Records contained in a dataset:

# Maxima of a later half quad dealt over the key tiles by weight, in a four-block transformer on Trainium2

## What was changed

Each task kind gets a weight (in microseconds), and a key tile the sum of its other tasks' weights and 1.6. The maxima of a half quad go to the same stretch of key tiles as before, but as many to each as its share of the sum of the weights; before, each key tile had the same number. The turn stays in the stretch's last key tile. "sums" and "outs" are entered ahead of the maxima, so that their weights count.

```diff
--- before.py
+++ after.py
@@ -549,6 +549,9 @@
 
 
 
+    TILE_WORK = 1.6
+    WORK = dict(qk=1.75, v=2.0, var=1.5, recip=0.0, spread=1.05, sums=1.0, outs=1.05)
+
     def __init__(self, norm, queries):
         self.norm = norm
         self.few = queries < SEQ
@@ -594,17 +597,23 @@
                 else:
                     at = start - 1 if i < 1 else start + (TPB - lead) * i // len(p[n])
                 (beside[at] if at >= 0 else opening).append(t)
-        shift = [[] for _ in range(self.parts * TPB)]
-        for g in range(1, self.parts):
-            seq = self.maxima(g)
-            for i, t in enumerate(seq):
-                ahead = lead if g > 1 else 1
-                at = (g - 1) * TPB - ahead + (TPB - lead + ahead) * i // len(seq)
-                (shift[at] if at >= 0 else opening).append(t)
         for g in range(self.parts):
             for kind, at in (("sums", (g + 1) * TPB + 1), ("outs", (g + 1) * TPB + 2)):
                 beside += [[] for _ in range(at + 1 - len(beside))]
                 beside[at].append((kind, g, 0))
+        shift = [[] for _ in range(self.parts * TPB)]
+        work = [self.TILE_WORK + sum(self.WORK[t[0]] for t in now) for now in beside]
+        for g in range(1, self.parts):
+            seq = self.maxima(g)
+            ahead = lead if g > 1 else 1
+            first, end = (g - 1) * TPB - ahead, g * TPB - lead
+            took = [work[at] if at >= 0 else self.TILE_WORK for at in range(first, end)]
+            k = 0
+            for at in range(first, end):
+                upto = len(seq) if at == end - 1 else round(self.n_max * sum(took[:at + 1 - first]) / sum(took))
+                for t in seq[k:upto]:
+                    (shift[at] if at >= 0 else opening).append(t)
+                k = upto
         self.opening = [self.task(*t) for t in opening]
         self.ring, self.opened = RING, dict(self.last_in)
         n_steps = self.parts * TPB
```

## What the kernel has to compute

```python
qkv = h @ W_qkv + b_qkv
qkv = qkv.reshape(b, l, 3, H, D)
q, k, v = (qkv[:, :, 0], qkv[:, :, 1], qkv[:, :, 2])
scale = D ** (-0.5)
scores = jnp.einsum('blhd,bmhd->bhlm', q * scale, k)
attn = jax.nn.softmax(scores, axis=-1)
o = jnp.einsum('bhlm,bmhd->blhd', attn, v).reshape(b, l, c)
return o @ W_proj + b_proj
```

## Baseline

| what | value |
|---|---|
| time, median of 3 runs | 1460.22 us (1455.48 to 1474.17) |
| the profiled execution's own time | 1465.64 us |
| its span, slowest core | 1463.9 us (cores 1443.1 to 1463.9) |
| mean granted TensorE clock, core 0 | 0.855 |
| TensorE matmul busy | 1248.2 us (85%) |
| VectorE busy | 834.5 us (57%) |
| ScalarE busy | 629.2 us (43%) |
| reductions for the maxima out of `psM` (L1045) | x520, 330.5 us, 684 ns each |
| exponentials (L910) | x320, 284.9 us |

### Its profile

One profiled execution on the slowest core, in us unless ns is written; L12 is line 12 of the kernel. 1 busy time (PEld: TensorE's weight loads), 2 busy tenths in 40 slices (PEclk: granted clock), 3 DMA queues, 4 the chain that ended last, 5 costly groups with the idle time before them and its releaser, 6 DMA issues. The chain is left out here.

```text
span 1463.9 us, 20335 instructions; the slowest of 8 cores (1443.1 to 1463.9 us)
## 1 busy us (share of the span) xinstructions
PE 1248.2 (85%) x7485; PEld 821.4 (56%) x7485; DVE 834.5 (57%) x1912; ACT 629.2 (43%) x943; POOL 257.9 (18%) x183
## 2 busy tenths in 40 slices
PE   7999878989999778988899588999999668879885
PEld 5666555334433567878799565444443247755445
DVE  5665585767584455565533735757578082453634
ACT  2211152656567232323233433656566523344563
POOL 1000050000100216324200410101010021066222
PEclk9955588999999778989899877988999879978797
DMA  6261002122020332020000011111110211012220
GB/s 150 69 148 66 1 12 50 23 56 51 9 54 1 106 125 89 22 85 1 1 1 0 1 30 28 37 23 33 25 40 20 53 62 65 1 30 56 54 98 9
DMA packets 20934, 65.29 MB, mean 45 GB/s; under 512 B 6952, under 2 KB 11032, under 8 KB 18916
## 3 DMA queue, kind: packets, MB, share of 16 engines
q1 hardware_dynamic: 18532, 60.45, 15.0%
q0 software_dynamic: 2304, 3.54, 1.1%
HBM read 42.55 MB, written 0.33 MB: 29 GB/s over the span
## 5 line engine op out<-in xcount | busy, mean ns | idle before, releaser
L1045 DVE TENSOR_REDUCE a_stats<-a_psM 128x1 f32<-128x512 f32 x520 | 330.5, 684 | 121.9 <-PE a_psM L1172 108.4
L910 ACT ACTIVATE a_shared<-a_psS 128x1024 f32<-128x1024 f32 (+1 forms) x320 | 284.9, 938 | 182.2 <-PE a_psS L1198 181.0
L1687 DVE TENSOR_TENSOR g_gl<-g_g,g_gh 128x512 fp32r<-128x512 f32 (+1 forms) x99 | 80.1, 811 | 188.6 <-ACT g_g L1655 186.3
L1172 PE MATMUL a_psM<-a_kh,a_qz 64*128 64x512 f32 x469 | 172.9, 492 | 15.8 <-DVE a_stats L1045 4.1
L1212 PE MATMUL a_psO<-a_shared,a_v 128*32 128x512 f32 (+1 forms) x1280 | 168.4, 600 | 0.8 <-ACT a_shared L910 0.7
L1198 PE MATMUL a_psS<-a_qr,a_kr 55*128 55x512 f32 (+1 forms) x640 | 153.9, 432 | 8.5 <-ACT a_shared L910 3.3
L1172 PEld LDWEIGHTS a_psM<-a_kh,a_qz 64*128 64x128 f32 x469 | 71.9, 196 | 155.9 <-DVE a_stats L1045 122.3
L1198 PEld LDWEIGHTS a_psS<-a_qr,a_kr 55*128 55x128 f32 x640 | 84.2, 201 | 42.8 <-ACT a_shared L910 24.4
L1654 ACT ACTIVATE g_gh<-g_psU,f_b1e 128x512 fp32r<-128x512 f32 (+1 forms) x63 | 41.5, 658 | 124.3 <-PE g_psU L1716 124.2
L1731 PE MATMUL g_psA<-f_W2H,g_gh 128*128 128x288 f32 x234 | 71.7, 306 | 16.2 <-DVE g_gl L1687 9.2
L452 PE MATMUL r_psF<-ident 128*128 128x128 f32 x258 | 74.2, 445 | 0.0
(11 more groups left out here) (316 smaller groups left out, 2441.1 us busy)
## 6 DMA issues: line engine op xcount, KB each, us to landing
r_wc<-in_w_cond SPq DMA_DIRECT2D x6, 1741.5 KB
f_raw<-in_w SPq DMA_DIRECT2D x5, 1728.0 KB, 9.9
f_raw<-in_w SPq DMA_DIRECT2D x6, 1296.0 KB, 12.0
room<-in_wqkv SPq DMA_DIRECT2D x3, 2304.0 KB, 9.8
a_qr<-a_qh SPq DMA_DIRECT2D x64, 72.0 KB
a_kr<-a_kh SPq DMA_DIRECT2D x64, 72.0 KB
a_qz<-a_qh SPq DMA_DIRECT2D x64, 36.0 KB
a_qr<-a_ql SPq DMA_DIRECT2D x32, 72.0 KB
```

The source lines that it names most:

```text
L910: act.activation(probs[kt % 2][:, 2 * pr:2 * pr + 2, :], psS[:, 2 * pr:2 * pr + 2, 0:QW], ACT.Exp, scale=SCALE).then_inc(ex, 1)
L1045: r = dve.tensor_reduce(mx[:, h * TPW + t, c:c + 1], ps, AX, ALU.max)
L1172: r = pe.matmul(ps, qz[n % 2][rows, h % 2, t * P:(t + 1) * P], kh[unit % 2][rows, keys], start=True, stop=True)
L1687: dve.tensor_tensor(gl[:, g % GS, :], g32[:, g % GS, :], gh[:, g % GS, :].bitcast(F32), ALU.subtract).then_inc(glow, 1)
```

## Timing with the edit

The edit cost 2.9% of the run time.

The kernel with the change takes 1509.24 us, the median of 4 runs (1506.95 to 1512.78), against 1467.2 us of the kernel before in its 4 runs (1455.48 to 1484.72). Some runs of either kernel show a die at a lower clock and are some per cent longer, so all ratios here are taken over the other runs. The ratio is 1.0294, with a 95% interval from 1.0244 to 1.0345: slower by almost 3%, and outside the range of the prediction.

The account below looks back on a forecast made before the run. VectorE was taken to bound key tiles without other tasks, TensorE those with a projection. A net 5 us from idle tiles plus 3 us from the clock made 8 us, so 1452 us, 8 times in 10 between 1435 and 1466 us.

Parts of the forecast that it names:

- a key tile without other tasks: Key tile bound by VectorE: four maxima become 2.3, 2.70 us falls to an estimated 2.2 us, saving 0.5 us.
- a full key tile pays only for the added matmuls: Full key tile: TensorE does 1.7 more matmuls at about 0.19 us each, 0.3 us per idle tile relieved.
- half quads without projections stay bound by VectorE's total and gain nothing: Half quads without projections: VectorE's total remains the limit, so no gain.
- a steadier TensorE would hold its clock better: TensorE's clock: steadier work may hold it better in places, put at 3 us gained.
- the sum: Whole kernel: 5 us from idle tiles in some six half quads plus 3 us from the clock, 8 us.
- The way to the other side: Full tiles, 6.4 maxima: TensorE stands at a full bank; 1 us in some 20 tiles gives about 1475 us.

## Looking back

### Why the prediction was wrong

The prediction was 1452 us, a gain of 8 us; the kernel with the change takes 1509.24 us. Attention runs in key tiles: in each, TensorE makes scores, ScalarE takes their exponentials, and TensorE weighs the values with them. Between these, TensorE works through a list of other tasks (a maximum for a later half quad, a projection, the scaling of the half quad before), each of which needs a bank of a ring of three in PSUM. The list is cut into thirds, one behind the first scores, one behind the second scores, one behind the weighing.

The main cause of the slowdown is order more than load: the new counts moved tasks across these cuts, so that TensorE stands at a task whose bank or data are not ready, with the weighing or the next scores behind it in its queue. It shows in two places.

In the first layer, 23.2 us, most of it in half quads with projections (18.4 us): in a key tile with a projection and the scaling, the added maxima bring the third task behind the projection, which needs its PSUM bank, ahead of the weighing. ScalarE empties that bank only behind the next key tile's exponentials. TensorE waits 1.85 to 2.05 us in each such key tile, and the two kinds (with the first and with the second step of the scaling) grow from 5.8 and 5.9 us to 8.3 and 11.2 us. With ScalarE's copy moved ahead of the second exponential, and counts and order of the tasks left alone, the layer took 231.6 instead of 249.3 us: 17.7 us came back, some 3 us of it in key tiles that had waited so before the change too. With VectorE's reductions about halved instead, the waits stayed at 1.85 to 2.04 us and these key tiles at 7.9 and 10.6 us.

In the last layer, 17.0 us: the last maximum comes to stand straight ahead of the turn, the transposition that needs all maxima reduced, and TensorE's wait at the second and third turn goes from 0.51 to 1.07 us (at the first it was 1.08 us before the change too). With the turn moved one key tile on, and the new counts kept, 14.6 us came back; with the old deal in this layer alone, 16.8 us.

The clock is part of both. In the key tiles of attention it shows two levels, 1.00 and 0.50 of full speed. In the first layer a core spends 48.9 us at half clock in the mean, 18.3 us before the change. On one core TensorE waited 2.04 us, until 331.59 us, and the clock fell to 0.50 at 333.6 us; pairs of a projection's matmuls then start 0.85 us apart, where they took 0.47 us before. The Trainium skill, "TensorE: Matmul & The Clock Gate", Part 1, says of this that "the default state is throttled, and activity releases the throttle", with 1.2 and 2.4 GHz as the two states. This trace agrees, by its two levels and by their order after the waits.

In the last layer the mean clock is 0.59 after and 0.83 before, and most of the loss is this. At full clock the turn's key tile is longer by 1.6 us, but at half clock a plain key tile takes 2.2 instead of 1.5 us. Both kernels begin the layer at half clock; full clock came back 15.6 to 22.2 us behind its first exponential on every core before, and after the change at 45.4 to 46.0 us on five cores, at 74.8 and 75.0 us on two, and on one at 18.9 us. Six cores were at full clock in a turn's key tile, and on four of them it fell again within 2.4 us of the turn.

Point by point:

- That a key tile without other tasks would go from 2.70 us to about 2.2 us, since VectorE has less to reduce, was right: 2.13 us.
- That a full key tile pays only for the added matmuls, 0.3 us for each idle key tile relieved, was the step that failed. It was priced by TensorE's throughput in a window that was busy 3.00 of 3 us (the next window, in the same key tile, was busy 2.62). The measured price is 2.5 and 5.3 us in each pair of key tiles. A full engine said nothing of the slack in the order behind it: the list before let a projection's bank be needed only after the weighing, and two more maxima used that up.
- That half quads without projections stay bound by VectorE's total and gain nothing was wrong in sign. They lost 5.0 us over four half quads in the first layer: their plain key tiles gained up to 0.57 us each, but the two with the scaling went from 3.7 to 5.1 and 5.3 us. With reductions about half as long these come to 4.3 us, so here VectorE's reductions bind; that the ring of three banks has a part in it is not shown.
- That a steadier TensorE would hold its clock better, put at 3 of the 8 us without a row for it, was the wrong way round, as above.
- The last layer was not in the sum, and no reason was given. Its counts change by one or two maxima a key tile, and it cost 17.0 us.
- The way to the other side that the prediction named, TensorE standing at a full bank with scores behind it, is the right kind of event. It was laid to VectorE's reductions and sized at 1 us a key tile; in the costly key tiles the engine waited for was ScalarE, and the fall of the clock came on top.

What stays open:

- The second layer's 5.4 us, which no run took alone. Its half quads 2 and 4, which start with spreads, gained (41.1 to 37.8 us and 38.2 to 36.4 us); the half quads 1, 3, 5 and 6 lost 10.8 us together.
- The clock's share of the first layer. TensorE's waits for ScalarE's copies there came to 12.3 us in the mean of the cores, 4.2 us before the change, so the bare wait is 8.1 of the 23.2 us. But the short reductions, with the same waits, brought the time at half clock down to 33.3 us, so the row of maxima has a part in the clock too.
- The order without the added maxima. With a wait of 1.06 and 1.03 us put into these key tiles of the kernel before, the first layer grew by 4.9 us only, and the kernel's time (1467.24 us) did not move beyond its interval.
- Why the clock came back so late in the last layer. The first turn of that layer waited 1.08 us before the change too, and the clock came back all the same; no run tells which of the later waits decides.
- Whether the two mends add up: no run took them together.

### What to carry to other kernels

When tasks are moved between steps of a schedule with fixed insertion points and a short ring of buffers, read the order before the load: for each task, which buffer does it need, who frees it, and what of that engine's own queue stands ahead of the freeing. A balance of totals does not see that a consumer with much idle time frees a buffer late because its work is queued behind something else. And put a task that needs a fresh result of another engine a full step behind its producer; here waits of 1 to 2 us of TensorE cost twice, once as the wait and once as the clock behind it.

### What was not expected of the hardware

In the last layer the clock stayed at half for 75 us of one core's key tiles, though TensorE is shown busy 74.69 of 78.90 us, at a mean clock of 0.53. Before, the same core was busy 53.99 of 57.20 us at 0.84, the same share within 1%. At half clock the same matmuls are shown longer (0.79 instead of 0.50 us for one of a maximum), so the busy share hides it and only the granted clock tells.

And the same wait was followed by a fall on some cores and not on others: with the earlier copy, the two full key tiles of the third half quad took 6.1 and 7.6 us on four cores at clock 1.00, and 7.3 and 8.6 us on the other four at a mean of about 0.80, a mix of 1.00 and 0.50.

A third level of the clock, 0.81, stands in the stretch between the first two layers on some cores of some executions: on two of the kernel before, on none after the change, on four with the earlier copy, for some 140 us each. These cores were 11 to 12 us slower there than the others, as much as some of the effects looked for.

Exercise prompt
In the entries above, how many lines contain the string "opening"? Say only the number.

Finished task
4